Students’ Responses to Teachers’ Comments
Spadiel and Stiggins’s study (1990) revealed how students misread and reacted to teachers’ comments (pp. 85-87).
“Needs to be more concise”
- Confusing. I need to know what the teacher means specifically.
- This is an obvious comment.
- I’m not Einstein. I can’t get everything right.
- I thought you wanted details and support.
- Define “concise.”
- Vague, vague.
“Be more specific”
- I tried and it didn’t pay off.
- It’s going to be too long then.
- I try, but I don’t know every fact.
- You be more specific.
“You haven’t really thought this through”
- That is a mean reply.
- I guess I blew it.
- How do you know what I thought.
“Try harder”
- I did try!
- Maybe I am trying as hard as I can.
- Baloney! You don’t know how hard I tried.
- This kind of comment makes me feel really bad and I’m frustrated!
Source: John C. Bean, Engaging Ideas: The Professor’s Guide to Integrating Writing, Critical Thinking, and Active Learning in the Classroom. San Francisco: Jossey-Bass
Publishers, 1996.
Writing-to-learn activities and strategies differ substantially in means and ends from traditional, formal writing. The following comparison highlights a few of these differences.

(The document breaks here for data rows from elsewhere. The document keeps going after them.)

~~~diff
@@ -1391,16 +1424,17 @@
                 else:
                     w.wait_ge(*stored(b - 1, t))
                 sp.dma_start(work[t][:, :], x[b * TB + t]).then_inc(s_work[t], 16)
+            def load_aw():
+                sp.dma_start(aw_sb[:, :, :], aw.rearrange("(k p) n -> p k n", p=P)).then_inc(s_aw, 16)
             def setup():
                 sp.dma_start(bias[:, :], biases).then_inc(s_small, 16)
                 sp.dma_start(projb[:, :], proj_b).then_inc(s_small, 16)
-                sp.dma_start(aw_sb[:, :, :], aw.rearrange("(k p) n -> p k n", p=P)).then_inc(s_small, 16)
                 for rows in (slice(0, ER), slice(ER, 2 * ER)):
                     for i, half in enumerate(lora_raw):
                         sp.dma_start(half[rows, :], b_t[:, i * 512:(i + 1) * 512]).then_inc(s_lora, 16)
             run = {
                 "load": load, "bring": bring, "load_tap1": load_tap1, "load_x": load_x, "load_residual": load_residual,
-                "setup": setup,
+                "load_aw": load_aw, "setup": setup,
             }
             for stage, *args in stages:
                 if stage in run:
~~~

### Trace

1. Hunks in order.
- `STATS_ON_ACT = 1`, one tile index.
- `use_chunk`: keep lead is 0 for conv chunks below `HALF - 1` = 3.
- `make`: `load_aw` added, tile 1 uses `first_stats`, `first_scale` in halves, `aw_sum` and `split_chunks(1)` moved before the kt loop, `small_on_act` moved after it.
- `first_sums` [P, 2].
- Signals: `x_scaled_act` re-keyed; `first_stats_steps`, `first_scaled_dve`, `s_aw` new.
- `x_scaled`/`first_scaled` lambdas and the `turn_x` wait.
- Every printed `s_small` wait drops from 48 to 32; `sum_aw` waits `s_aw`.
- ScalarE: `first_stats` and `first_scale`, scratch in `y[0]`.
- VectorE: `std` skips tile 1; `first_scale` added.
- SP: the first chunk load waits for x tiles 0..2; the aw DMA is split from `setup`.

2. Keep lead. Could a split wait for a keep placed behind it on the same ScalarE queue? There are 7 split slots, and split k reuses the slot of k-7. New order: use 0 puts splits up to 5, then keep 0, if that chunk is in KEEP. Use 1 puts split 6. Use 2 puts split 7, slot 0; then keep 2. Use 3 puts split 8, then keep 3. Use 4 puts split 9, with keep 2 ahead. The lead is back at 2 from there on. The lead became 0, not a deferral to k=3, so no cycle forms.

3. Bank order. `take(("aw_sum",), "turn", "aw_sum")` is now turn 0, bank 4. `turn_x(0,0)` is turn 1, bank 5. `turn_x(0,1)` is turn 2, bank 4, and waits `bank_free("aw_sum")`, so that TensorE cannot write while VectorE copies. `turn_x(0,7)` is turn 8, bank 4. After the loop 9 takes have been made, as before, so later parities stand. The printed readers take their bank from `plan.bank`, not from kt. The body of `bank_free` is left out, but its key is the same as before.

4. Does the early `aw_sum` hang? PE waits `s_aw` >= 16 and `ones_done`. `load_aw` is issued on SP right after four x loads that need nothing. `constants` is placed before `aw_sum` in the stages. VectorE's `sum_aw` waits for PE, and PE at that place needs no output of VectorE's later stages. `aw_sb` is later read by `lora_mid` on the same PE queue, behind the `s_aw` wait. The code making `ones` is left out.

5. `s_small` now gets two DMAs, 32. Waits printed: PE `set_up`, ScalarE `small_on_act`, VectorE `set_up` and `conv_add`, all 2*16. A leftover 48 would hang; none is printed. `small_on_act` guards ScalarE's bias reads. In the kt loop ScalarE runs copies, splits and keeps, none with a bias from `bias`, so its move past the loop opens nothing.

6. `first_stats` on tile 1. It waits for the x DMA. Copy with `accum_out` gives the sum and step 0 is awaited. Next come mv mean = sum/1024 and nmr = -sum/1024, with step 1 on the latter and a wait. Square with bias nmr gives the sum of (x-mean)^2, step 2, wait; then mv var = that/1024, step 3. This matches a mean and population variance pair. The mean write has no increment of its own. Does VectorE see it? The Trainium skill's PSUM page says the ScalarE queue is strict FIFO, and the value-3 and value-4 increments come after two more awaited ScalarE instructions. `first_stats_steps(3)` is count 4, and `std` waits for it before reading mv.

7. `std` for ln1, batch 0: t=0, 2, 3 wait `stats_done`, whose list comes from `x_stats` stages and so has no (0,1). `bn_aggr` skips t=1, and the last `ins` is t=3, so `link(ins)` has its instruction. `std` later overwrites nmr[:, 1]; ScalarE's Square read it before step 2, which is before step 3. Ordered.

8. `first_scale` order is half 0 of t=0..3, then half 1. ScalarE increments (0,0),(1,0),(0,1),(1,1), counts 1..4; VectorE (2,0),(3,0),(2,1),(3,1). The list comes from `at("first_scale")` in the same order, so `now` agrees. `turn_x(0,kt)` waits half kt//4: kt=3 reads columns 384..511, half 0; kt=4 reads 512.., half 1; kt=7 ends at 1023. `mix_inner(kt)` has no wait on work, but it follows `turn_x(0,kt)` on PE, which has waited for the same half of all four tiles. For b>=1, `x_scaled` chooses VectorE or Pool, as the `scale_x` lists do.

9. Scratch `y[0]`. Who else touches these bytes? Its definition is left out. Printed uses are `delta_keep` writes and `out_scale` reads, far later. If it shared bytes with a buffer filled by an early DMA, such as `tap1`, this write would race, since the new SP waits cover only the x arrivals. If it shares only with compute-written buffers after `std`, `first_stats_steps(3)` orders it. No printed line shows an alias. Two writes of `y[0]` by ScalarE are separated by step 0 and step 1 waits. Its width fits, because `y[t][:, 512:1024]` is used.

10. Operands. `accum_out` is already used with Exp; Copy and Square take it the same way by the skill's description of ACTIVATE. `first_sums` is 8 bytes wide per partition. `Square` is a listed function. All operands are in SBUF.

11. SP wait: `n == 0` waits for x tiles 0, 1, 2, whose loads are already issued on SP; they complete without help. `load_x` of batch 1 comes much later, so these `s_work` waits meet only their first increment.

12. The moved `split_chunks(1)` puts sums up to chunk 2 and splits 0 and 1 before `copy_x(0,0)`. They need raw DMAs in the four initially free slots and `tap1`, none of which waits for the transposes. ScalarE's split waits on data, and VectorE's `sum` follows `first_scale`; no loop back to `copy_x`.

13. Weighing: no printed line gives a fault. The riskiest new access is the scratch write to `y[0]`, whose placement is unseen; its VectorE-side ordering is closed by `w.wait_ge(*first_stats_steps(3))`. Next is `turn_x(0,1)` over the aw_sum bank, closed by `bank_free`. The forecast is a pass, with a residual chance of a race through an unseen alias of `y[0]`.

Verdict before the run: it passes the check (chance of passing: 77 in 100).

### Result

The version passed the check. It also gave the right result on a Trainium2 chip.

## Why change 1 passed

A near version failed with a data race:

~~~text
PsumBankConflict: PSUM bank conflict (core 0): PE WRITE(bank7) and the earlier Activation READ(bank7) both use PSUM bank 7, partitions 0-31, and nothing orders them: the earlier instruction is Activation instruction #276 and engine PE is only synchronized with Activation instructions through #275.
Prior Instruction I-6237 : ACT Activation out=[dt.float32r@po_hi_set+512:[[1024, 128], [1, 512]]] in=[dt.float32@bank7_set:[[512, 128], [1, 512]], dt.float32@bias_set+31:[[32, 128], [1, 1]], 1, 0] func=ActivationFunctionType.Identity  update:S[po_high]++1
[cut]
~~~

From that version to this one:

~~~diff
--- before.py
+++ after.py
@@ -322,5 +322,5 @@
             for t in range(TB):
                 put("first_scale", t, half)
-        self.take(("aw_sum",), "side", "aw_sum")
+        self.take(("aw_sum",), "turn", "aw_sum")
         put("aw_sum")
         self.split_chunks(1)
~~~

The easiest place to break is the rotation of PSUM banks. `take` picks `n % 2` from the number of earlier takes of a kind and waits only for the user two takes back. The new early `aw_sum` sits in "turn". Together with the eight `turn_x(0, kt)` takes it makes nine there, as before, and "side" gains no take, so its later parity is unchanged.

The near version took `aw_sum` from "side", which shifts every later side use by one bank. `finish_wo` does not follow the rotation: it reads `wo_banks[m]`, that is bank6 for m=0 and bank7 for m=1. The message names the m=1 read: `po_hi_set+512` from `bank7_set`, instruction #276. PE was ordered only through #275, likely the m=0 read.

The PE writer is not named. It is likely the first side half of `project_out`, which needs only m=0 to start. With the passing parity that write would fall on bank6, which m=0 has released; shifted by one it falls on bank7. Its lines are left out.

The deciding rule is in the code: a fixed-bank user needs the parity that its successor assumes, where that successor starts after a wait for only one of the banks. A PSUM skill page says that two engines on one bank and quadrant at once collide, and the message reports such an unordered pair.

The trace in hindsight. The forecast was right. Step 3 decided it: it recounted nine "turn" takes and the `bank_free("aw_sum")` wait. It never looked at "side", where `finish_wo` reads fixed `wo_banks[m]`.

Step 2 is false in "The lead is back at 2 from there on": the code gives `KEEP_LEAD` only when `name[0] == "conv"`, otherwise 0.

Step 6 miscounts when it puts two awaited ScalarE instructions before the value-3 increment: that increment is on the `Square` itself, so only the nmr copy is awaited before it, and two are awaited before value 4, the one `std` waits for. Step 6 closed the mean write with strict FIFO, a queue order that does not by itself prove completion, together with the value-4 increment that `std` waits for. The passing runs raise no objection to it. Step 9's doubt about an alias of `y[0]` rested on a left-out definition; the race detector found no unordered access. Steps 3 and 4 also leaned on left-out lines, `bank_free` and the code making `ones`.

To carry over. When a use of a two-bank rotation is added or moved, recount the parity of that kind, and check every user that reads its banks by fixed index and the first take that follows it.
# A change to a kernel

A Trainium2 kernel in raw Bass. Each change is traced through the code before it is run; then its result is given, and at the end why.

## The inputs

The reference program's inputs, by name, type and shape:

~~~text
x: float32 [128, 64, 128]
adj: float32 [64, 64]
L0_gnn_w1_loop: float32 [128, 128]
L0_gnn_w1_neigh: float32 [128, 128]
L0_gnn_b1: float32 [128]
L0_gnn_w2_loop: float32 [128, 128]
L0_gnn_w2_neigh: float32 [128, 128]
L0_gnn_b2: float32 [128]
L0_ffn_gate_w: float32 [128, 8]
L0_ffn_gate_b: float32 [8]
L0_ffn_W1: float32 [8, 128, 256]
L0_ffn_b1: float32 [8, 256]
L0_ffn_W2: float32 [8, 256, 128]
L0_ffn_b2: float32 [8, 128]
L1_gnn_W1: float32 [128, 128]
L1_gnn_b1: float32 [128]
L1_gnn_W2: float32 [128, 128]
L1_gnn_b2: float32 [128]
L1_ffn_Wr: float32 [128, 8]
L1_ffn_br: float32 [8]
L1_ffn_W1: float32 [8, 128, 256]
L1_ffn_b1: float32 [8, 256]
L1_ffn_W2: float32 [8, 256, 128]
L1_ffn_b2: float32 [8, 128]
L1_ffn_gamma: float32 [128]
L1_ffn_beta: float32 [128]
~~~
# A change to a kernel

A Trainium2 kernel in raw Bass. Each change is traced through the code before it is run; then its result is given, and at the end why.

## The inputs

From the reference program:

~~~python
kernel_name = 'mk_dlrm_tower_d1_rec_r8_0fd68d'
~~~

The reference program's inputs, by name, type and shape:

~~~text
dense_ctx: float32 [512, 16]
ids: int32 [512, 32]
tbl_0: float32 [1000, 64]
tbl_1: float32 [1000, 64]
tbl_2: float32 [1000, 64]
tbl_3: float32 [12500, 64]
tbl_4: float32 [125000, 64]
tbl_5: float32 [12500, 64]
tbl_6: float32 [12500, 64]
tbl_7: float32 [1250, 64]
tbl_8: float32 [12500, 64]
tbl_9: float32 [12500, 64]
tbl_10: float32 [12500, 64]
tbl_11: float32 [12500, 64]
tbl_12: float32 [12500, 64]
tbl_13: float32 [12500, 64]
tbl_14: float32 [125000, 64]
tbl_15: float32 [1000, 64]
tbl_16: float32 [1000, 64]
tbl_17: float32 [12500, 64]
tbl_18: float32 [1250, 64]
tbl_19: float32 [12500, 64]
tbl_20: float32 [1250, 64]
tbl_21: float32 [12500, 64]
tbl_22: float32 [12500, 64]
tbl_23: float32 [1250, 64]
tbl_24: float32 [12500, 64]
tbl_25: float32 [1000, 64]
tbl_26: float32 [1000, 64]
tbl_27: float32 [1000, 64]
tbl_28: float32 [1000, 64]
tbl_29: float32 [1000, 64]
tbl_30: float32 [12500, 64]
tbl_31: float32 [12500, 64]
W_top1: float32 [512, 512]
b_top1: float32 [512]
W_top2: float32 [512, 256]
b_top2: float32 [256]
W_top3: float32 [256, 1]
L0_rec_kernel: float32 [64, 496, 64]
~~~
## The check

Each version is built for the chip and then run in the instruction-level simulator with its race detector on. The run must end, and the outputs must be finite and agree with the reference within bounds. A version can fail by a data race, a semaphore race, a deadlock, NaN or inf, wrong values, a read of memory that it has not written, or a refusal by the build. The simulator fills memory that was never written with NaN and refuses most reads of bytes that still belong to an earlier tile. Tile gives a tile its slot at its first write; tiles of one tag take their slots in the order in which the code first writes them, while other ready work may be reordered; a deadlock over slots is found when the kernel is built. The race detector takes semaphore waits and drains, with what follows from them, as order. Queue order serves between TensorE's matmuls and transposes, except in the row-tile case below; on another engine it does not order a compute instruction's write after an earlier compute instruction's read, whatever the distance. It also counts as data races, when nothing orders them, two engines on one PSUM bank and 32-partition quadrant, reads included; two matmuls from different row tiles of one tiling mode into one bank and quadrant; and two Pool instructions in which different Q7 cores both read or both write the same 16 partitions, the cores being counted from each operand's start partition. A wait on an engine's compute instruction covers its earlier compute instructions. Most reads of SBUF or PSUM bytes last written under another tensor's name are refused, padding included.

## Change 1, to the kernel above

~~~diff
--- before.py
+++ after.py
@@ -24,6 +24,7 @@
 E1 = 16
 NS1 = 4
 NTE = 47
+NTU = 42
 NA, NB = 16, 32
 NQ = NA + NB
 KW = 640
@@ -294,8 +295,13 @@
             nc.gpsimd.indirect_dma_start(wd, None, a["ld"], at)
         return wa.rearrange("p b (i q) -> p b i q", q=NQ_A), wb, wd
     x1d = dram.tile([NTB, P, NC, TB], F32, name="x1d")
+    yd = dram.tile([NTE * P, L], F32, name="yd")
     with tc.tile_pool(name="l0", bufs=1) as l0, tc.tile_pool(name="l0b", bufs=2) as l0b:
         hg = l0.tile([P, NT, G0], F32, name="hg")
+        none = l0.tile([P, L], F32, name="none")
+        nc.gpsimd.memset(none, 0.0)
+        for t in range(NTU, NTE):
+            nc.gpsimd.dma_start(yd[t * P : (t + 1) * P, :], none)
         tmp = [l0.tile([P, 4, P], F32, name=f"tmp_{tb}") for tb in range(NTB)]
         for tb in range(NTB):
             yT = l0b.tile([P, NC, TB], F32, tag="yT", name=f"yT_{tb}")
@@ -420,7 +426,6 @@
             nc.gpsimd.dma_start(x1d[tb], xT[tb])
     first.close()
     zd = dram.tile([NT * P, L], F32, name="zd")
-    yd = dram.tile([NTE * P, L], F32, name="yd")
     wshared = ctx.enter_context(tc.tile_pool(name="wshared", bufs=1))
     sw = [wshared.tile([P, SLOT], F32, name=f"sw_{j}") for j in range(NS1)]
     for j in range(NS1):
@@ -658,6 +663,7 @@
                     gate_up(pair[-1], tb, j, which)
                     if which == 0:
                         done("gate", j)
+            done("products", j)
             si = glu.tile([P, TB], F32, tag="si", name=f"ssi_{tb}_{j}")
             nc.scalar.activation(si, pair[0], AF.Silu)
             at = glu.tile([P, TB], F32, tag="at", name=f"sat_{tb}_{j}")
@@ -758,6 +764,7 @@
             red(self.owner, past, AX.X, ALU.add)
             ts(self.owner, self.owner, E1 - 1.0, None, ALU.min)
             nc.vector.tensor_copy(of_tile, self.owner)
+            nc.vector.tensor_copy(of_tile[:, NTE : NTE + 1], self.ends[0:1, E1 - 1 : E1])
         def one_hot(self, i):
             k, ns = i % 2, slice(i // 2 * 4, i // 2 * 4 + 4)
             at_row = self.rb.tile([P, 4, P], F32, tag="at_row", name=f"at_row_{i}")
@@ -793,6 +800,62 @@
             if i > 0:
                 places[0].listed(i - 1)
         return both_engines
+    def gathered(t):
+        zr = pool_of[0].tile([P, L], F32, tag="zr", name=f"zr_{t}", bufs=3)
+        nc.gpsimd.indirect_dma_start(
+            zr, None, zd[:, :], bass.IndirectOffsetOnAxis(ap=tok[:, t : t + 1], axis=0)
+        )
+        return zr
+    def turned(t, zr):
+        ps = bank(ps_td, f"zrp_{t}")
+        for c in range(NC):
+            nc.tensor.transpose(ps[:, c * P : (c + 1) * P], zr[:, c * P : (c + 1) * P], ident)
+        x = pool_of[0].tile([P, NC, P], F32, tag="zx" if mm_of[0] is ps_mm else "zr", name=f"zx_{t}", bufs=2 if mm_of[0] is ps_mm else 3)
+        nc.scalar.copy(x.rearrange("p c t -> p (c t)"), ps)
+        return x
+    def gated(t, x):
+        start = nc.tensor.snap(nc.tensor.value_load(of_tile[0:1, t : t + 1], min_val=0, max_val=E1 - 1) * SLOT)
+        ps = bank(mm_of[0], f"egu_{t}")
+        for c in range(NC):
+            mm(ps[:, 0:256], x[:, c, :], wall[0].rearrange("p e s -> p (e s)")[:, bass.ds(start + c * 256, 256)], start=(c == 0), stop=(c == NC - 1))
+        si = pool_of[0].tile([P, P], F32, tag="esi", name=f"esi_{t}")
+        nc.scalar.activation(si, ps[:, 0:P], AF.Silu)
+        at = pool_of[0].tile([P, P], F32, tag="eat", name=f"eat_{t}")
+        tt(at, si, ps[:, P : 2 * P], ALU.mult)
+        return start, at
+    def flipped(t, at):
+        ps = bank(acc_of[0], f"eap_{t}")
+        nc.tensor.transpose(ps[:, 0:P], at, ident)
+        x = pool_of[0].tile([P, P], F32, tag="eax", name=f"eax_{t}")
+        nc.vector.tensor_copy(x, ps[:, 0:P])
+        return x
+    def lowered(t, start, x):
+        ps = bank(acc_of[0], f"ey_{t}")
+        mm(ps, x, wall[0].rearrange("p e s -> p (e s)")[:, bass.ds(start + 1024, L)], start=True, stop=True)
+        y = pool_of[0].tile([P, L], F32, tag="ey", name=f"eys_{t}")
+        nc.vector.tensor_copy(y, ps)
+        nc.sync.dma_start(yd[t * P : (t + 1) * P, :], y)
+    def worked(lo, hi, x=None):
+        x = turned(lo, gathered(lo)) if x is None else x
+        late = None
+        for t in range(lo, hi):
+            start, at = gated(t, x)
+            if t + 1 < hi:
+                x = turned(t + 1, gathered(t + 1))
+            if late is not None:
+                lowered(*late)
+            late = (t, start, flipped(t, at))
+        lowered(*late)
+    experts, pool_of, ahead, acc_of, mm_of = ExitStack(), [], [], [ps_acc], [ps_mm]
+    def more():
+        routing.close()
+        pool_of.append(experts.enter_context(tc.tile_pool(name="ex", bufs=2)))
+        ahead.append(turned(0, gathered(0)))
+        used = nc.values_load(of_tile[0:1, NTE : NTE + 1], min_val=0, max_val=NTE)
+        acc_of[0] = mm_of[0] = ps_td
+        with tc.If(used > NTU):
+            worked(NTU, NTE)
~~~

| Traditional Assignments (Displaying Knowlege) | Writing to Learn (Processing Knowlege) |
| Conveys already “known” concepts or knowledge | Conveys thinking in process or discovery |
| Writing to test (is the student’s thinking right or wrong) | Writing to think (Intellectual engagement is goal; error is a natural part of learning) |
| Asks students to be sure about what they write (what’s your thesis?) | Allows students to voice and explore questions |
| Assigned as homework (often a relatively lengthy paper, report, or exam) | Process More Process (writing=thinking=more thought) |
| Students see writing assignments as penalty situations (writing is a burden and test of knowledge) | Assignments impromptu, often completed in class, may also be homework, often short (less than a page) |
| Graded on A/B/C/D/F basis by teacher (usually means heavy investment of teacher’s and student’s time) | Students see writing as a means or helpful to support thinking about new material |
| Focus on the grades, and what has already been learned, not the current process of learning | Usually ungraded, but credit given or not given based on clear criteria (i.e., less formal grading by teachers, and students focus on learning not grades) |
If writing IS thinking then constructing writing-to-learn activities serves our students’ learning by asking them to push beyond a surface understanding, by asking them to engage in a process of knowledge making, by asking them to think through a variety of perspectives, theories, or ideas, and by taking at least some responsibility for their own learning.